In answering a Splunk question on SO, the following sample text was given:
msg: abc.asia - [2021-08-23T00:27:08.152+0000] "GET /facts?factType=COMMERCIAL&sourceSystem=ADMIN&sourceOwner=ABC&filters=%257B%2522stringMatchFilters%2522:%255B%257B%2522key%2522:%2522BFEESCE((json_data-%253E%253E'isNotSearchable')::boolean,%2520false)%2522,%2522value%2522:%2522false%2522,%2522operator%2522:%2522EQ%2522%257D%255D,%2522multiStringMatchFilters%2522:%255B%257B%2522key%2522:%2522json_data-%253E%253E'id'%2522,%2522values%2522:%255B%25224970111%2522%255D%257D%255D,%2522containmentFilters%2522:%255B%255D,%2522nestedMultiStringMatchFilter%2522:%255B%255D,%2522nestedStringMatchFilters%2522:%255B%255D%257D&sorts=%257B%2522sortOrders%2522:%255B%257B%2522key%2522:%2522id%2522,%2522order%2522:%2522DESC%2522%257D%255D%257D&pagination=null
The person wanted to extract everything in the "filters" portion of the URL if "factType" was "COMMERCIAL"
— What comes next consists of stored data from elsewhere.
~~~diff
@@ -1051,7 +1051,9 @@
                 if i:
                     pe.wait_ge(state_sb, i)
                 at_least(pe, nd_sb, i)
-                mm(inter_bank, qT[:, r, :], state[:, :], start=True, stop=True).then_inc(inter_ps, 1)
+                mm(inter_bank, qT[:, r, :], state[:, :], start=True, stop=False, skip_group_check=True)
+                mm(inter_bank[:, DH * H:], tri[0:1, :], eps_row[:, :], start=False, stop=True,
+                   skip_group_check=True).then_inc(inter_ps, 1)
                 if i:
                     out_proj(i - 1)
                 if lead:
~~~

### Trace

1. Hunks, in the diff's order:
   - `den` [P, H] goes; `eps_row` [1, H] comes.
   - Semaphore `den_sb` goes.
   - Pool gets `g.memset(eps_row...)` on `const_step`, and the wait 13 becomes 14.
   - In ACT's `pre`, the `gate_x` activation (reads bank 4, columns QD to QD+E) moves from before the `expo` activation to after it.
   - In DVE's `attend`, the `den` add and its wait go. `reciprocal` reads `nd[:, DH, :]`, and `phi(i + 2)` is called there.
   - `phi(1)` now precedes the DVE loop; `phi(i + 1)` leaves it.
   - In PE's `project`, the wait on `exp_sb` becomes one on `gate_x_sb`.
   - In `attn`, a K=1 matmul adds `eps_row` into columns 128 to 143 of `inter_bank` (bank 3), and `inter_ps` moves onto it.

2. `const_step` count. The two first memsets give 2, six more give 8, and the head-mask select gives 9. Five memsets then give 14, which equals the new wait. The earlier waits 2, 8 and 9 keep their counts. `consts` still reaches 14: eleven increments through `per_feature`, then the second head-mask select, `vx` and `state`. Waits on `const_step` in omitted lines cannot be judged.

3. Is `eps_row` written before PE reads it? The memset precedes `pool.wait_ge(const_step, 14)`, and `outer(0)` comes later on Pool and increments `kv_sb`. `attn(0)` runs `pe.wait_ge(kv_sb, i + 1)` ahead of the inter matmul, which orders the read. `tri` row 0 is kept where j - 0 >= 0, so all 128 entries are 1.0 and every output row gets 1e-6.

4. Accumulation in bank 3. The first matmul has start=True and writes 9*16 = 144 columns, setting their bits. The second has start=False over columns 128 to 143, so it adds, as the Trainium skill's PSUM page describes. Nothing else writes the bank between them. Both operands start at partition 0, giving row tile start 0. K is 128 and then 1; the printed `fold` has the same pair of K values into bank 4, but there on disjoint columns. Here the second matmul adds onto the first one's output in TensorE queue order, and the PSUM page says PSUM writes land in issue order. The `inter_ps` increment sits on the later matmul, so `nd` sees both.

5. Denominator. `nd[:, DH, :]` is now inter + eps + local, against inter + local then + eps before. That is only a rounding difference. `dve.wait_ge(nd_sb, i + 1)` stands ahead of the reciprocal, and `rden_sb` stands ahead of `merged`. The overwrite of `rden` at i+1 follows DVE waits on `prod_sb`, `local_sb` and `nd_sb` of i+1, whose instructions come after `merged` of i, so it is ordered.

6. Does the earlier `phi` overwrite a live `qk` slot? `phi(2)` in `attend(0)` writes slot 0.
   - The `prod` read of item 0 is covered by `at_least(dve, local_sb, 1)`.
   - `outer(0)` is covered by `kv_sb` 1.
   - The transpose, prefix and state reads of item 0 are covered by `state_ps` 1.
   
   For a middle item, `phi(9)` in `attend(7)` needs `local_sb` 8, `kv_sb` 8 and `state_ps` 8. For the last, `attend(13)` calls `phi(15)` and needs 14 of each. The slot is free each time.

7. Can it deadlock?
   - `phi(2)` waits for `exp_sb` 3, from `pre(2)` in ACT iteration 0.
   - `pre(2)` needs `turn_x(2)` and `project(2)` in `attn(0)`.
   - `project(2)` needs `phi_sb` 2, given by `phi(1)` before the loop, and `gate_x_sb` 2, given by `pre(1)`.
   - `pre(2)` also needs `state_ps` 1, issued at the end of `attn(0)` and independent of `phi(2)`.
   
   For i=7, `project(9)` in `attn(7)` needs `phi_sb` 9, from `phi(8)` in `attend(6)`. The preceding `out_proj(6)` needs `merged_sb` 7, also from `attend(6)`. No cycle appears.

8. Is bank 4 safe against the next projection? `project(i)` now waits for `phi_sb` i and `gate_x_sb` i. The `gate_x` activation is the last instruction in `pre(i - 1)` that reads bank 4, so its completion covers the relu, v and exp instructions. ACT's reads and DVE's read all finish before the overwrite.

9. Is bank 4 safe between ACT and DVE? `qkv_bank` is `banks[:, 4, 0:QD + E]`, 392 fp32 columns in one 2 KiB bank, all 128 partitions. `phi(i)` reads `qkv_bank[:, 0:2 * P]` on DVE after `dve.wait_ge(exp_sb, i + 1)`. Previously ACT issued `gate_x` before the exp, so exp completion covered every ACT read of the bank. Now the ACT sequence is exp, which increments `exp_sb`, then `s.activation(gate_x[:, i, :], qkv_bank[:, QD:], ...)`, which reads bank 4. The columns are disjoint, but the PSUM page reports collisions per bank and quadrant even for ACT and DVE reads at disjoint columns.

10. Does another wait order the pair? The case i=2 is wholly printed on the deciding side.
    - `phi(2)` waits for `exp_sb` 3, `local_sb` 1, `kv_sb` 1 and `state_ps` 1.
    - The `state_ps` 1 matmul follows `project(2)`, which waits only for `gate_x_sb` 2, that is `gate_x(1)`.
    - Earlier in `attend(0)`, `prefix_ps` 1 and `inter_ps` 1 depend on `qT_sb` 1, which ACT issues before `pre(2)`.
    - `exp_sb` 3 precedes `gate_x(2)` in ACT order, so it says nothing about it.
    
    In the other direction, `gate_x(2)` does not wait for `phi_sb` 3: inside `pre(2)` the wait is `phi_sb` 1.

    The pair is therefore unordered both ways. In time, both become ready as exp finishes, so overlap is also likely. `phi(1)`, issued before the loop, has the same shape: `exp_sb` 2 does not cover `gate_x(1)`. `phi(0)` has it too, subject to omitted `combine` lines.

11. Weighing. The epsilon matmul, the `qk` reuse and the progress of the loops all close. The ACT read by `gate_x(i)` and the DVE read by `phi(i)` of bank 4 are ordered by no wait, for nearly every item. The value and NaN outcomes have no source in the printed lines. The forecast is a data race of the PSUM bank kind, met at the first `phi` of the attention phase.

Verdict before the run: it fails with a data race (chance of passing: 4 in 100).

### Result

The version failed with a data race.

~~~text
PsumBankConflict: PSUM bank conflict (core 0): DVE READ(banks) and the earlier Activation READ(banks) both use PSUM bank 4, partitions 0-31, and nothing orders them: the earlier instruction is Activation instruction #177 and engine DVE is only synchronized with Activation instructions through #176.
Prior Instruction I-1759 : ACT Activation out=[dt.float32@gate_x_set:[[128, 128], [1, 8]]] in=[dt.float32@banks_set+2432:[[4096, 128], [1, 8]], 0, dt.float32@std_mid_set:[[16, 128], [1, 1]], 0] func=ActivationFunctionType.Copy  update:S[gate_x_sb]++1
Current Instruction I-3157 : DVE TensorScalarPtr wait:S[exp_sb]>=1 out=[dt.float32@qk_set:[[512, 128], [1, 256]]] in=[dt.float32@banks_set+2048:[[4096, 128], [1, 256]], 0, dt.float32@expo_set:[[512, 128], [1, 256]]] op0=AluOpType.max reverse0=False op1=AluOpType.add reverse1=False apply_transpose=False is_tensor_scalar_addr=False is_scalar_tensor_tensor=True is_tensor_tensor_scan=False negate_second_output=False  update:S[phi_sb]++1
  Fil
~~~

The following all-in-one regex pulls it out neatly (presuming the URL is always in the right order (ie factType
coming before filters
):
factType=(?<facttype>\w+).+filters=(?<filters>[^\&]+)
According to regex101, it finds its expected matches with 670 steps
But if I break it up to
factType=(?<facttype>\w+)
followed by
filters=(?<filters>[^\&]+)
regex101 reports the matches being found with 26 and 16 steps, respectively
What about breaking up the regex into two makes it so much more (~15x) efficient to match?